Dataset items
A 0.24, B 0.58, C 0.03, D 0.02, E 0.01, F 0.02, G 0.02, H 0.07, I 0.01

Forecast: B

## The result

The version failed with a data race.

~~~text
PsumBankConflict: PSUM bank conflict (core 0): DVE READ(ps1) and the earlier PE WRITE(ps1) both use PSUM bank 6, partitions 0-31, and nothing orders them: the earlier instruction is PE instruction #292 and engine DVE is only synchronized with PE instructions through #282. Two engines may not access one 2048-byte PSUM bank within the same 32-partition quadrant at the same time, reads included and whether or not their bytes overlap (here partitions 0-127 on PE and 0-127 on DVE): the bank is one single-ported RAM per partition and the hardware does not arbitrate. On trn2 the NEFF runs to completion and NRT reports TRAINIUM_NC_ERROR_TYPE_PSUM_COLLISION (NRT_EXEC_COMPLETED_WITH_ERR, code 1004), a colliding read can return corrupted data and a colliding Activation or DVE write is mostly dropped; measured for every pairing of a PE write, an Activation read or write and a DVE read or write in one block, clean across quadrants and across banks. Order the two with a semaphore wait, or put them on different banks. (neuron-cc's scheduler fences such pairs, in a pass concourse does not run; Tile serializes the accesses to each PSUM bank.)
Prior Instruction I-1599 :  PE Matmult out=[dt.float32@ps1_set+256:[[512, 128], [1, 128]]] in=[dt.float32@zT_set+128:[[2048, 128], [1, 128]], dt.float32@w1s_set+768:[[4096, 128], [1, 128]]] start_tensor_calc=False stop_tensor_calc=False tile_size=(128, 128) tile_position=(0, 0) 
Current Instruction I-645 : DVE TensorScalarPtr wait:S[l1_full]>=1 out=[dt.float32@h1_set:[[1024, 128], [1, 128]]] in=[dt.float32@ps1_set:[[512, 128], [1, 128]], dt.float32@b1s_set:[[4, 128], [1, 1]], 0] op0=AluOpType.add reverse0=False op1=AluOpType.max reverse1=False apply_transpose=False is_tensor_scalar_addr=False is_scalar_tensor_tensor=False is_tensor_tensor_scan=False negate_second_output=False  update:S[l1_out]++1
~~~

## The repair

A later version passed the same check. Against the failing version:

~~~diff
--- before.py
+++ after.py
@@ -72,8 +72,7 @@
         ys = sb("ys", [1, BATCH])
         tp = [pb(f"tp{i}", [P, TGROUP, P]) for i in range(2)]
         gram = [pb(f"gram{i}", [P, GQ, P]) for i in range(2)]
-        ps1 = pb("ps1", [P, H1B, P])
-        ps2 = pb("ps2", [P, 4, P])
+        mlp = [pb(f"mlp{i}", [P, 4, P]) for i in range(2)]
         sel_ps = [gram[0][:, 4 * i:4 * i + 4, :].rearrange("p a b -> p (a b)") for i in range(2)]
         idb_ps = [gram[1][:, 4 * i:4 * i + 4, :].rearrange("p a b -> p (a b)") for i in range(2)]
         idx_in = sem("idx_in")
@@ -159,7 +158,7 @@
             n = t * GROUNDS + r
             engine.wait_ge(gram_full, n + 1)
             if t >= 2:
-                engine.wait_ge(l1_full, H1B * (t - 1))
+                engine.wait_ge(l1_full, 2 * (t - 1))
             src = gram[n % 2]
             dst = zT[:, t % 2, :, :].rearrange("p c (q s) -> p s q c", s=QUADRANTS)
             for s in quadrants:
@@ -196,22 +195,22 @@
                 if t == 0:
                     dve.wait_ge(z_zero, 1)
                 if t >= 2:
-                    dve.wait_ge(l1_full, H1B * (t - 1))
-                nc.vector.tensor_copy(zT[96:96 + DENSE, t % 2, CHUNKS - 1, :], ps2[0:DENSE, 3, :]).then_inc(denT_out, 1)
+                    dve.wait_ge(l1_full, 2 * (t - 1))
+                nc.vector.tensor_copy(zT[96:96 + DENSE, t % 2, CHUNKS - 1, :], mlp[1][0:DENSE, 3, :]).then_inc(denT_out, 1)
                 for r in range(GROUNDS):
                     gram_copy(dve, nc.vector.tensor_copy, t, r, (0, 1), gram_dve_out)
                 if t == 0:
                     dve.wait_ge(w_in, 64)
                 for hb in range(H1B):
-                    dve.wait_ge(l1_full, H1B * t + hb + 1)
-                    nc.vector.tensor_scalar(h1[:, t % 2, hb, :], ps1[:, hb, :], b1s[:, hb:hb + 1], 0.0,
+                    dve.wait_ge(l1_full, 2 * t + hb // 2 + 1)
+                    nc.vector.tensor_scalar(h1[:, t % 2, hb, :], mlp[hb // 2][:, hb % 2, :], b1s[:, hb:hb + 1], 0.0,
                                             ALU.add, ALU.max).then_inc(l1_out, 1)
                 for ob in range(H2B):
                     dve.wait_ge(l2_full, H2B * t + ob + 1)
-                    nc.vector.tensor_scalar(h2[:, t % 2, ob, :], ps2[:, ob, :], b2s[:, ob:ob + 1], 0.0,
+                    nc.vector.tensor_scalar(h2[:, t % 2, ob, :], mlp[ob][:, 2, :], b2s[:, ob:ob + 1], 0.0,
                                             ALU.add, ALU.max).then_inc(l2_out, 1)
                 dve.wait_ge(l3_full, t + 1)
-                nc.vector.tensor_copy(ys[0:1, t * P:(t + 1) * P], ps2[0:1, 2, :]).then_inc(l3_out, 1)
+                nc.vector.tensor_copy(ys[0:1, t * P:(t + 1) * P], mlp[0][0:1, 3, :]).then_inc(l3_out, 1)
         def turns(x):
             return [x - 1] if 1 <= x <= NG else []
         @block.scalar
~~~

▸ WORK INSTRUCTIONS
Reproduce each line of the data containing the word "DENSE".

▸ RESULT OF THIS TASK
-                nc.vector.tensor_copy(zT[96:96 + DENSE, t % 2, CHUNKS - 1, :], ps2[0:DENSE, 3, :]).then_inc(denT_out, 1)
+                nc.vector.tensor_copy(zT[96:96 + DENSE, t % 2, CHUNKS - 1, :], mlp[1][0:DENSE, 3, :]).then_inc(denT_out, 1)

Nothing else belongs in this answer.